Another common threat to residuals is the specter of your ISO declaring bankruptcy. If that happens, the sales agent’s residuals could be subject to termination. As these are unsecured claims, there just may not be enough money to pay residuals. Or, through the bankruptcy process, the ISO often has the option to terminate its contracts with sales agents and also to terminate any further residual payments.

How Has It Played Out:

The good news is for the most part, whenever one of these types of events leading to the demise of the ISO has happened, is has not caused too much hardship for sales agents. In the case of the FTC actions, the companies in question were eventually sold for many millions of dollars. That is because for the most part many of their merchants were internally generated by the ISO’s questionable sales practices. Thus, after the ISO was seized by the government, the merchants were provided compensation and the opportunity to terminate their contracts. As a result, after that process was completed the remaining merchants were those that likely would stay processing with the ISO for the foreseeable future. Those types of merchants are valuable and hence were attractive to certain buyers.
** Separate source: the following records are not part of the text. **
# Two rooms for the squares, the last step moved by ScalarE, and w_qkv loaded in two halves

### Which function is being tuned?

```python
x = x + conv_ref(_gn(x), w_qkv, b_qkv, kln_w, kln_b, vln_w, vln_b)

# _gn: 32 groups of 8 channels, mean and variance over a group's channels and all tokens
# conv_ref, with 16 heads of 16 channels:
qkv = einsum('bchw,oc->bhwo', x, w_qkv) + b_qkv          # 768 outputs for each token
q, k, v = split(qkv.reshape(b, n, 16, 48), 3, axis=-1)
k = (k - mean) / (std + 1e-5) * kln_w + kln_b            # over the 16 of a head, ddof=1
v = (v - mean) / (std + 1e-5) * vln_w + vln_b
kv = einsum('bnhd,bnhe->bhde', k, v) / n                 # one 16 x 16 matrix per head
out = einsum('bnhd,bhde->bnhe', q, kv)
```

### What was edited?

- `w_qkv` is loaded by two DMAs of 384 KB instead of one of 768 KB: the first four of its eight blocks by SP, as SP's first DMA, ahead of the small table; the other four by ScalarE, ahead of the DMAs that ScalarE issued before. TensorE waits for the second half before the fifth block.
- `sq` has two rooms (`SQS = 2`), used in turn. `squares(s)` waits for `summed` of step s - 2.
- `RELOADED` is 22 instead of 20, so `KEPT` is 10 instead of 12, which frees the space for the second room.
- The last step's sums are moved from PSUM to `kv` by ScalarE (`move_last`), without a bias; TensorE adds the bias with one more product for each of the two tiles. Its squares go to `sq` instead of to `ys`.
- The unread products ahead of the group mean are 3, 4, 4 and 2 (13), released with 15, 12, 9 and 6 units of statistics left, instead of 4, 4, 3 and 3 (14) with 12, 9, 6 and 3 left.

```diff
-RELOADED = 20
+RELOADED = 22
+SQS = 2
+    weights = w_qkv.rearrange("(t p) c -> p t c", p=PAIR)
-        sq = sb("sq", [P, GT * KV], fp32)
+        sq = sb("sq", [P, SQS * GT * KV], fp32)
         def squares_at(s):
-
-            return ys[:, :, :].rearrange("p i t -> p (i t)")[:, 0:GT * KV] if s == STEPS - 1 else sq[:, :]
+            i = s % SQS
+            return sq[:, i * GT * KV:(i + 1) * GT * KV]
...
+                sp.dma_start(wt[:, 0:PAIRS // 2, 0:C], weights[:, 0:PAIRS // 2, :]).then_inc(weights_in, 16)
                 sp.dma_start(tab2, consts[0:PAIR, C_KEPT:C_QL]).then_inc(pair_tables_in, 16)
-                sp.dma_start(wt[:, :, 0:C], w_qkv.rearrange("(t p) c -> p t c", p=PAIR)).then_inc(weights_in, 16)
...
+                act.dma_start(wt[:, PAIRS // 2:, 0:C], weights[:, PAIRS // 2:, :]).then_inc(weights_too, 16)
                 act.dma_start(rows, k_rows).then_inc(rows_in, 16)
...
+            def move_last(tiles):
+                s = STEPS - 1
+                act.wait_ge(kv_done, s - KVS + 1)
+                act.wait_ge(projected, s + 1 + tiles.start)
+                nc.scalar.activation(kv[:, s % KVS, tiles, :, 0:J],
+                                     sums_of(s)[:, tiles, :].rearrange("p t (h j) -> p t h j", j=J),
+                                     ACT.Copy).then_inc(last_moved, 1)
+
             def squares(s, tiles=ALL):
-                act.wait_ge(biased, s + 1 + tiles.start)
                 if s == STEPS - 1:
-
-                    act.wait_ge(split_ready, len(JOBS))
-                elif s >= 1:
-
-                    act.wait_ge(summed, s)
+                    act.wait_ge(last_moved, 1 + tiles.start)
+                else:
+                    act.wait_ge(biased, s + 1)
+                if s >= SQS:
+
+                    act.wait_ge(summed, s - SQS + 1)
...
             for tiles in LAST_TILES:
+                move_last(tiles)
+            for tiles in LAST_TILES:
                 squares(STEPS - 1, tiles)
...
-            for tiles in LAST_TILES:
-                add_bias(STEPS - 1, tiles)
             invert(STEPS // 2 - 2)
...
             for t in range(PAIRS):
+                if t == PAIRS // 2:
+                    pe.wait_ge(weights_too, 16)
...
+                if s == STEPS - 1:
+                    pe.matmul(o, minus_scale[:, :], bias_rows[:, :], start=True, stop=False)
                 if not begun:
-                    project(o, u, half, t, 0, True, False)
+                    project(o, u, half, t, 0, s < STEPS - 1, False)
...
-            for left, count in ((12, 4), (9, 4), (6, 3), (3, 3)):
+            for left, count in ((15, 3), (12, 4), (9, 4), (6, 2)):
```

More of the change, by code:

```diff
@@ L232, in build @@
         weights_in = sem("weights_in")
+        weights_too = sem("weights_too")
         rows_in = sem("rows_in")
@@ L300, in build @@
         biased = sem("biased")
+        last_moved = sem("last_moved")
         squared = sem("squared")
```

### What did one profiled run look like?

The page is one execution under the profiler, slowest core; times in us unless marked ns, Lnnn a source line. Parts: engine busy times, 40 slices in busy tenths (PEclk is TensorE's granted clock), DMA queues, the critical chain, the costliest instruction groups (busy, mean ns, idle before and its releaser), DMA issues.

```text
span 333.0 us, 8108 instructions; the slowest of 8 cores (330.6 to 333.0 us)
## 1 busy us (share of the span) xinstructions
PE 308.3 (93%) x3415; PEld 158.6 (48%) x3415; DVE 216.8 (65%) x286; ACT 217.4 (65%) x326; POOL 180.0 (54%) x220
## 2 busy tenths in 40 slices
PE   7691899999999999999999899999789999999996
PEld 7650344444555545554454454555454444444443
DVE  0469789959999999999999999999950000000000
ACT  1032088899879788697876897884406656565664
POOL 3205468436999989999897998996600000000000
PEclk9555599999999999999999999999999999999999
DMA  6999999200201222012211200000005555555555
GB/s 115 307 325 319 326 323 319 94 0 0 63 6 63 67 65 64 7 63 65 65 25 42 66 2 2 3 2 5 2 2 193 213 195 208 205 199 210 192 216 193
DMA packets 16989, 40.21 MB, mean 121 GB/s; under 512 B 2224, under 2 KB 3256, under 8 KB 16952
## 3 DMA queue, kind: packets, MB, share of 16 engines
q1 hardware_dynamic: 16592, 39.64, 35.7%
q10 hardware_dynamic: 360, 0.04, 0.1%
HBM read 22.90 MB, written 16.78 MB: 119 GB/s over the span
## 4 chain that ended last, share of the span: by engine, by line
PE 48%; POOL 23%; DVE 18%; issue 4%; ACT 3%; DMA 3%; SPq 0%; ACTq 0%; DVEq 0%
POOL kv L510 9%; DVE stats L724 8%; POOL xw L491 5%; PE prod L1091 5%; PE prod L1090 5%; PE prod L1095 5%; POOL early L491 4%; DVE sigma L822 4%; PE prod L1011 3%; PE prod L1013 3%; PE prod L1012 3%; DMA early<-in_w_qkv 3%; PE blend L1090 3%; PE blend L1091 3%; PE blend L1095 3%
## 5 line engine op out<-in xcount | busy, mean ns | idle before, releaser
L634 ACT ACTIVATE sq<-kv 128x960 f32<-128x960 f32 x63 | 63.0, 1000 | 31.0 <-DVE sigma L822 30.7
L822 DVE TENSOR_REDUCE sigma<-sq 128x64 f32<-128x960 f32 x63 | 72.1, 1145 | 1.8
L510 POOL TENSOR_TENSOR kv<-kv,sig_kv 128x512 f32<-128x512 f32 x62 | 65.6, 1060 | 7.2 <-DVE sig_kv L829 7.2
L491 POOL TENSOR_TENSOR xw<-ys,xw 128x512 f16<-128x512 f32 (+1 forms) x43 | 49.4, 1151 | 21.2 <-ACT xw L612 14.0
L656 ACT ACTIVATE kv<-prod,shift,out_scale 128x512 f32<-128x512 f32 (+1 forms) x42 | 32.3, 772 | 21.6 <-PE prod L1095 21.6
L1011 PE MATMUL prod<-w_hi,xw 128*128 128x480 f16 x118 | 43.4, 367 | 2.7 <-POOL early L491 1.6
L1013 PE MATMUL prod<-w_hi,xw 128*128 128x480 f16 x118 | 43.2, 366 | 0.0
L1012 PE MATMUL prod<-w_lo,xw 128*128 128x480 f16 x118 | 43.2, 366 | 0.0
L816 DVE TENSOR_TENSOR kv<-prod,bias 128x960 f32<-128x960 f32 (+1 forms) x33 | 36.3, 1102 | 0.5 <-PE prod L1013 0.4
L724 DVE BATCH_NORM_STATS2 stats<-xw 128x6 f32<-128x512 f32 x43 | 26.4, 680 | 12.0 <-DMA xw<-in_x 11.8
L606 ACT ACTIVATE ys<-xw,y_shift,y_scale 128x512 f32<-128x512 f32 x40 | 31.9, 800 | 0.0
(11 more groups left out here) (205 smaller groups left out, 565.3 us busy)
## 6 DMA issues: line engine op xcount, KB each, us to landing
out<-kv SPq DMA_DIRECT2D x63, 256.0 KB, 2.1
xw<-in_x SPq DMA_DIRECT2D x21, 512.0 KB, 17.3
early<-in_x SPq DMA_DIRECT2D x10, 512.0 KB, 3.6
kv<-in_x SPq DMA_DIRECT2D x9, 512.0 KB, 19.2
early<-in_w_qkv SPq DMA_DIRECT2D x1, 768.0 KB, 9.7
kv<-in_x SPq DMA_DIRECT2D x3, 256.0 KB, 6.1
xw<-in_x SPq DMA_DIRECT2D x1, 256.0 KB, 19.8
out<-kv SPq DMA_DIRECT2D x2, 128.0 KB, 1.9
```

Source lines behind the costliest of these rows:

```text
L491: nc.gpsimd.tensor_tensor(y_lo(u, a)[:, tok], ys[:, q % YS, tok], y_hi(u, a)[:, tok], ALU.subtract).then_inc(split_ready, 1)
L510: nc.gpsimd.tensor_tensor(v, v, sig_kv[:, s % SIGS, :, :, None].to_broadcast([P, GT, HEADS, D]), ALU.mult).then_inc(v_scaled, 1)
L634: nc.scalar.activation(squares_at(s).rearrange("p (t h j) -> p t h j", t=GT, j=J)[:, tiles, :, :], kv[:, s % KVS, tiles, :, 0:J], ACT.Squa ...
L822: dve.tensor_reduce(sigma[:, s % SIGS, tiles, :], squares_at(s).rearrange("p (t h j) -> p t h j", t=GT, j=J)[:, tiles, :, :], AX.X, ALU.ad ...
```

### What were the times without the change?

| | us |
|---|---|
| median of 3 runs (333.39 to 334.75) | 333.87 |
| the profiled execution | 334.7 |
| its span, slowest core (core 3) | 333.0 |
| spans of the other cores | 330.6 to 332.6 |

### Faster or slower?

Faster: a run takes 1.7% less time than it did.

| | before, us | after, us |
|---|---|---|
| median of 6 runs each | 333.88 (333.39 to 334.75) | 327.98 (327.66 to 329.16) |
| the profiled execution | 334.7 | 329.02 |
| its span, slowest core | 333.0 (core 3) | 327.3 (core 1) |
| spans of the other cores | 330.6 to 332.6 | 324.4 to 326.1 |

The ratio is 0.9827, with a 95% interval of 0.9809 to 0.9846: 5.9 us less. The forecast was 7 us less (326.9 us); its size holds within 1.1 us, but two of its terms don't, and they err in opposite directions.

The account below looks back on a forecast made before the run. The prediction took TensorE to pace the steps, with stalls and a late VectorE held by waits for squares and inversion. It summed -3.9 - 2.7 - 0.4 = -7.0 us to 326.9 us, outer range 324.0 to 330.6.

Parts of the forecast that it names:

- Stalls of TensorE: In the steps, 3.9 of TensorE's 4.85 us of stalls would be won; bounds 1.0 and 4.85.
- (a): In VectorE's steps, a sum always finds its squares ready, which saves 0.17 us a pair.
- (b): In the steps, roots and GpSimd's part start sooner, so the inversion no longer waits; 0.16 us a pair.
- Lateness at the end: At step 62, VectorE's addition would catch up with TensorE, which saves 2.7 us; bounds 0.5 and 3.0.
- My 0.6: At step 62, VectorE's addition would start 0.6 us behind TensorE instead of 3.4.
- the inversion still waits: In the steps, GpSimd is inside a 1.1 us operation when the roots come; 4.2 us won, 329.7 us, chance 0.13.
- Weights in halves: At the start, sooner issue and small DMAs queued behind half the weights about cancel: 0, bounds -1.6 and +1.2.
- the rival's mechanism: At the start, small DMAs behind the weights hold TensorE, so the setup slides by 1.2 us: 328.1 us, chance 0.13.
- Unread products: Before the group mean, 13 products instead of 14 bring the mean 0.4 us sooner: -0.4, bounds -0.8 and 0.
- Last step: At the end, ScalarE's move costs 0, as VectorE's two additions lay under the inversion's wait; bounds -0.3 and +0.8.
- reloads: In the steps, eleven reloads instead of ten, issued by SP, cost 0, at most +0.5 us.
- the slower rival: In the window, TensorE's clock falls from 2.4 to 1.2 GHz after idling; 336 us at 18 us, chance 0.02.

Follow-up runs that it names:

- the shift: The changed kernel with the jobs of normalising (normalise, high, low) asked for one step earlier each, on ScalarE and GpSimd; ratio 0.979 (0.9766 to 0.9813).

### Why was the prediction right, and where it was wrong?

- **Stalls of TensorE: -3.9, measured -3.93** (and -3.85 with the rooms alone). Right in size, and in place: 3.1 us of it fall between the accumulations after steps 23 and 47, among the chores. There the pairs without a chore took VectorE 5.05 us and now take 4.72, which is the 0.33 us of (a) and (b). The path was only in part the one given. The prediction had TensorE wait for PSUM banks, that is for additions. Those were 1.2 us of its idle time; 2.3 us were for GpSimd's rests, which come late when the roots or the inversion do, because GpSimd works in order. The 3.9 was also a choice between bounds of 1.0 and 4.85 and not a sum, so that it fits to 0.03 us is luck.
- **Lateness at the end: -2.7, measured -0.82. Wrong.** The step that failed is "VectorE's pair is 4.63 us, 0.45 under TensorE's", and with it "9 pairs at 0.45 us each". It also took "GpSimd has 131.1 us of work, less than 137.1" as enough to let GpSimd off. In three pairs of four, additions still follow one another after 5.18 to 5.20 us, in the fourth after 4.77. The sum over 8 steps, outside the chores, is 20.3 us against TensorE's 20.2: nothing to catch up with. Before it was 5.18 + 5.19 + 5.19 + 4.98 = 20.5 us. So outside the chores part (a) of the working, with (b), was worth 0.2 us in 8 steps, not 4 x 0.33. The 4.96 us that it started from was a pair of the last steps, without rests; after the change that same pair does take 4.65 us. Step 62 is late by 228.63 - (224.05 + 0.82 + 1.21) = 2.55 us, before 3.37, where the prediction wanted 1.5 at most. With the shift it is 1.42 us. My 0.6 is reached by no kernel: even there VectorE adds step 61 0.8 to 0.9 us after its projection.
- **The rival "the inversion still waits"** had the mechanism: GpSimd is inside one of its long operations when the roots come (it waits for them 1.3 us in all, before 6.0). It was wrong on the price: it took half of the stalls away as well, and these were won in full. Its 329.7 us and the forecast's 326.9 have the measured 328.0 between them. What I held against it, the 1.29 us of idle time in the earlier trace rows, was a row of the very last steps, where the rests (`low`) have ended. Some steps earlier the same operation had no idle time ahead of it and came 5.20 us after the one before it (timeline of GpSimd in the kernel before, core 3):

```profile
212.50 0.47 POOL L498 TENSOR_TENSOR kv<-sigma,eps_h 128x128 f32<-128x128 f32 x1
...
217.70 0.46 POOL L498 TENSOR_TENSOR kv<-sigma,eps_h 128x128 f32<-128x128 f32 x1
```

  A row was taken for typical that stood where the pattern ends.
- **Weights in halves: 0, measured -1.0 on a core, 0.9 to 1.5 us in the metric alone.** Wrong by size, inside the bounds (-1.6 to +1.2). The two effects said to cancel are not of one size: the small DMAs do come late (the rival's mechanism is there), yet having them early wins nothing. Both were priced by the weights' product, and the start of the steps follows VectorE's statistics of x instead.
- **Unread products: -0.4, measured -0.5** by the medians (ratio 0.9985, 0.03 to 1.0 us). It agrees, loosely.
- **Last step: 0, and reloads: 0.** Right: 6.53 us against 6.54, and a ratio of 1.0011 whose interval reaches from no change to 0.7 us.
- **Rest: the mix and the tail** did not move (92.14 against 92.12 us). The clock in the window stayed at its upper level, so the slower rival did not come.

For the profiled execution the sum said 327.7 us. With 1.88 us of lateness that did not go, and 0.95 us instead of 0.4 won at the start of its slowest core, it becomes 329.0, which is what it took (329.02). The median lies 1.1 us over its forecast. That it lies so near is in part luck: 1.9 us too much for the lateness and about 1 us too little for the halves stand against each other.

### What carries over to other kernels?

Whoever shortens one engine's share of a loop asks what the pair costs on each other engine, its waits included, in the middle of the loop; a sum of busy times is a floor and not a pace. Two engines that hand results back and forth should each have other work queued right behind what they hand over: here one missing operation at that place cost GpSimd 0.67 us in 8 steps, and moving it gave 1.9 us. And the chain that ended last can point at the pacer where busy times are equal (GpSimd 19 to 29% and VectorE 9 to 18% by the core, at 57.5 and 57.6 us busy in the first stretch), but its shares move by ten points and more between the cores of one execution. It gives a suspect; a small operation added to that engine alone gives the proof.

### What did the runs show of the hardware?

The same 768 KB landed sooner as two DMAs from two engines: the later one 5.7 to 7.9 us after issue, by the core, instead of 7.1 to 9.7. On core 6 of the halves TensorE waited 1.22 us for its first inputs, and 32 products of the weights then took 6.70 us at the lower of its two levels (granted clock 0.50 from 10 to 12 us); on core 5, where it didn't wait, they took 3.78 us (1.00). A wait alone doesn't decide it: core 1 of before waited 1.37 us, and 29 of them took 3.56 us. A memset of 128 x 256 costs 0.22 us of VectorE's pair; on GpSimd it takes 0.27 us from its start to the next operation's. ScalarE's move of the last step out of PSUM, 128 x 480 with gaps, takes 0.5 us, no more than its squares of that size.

Another reason most ISOs continue to pay residuals even if there are subject to governmental seizure or bankruptcy is because if any large ISO were to just stop paying residuals to all its sales agents, most sales agents would go in and move as many merchants as they could. This would make that portfolio of merchants worthless to a buyer. So, in order to preserve the value of the portfolio to sell it off, the FTS or the bankruptcy court has to make some accommodation to the sales agents. The sales agents may not get everything they were entitled to under their previous agent agreements, but they will get enough to keep them from pillaging the merchants so that the bulk of the value of the portfolio to the ISO can be maintained.

How To Minimize Risk:

There are a number of things you can do to reduce the risk of having your residuals terminated because of financial problems at your ISO. One of the first and probably most powerful things you can do is to do your own due diligence on the ISO. Ask people in the industry if the ISO has a good reputation for paying sales agents and for making sound business decisions. There are industry consultants, accountants, attorneys and industry veterans you can ask for their opinion about an ISO. Also, industry trade publications, forums and trade organizations are another place to learn about an ISO and internet searches can let you know about how merchants view the ISO. You need to confirm that the ISO is reputable and run by people that have a stellar reputation in the industry or it may be best to find another business partner.

Another issue to inquire about is the underwriting practices of the ISO. You may not realize it, but you are becoming part of a community when you start writing for an ISO. You are going to be part of a community of merchants and other sales agents all dependent upon that ISO for their livelihood. If that ISO takes on other sales agents that are lying to merchants, that could come back and result in an FTC action that could impact your residuals. Likewise, if the ISO does not have good underwriting in place and effective risk monitoring, then your residuals could be at risk if there is a large merchant loss. As a sales agent, you may like the fact that your ISO will take just about any merchant. However, such lax underwriting could backfire and cost you your residuals.

The main lesson to be learned is “know your ISO.” An ISO is not going to provide you with financial statements, so the best thing you can do is to find out everything else you can about it. Does the ISO has a reputation for honesty, is it well respected in the industry and does it have a strong financial backer like a publicly held parent company? Ask these and as many other questions as you can think of before you commit to sending your business to an ISO that will in essence be in control of the livelihood that supports you and your family.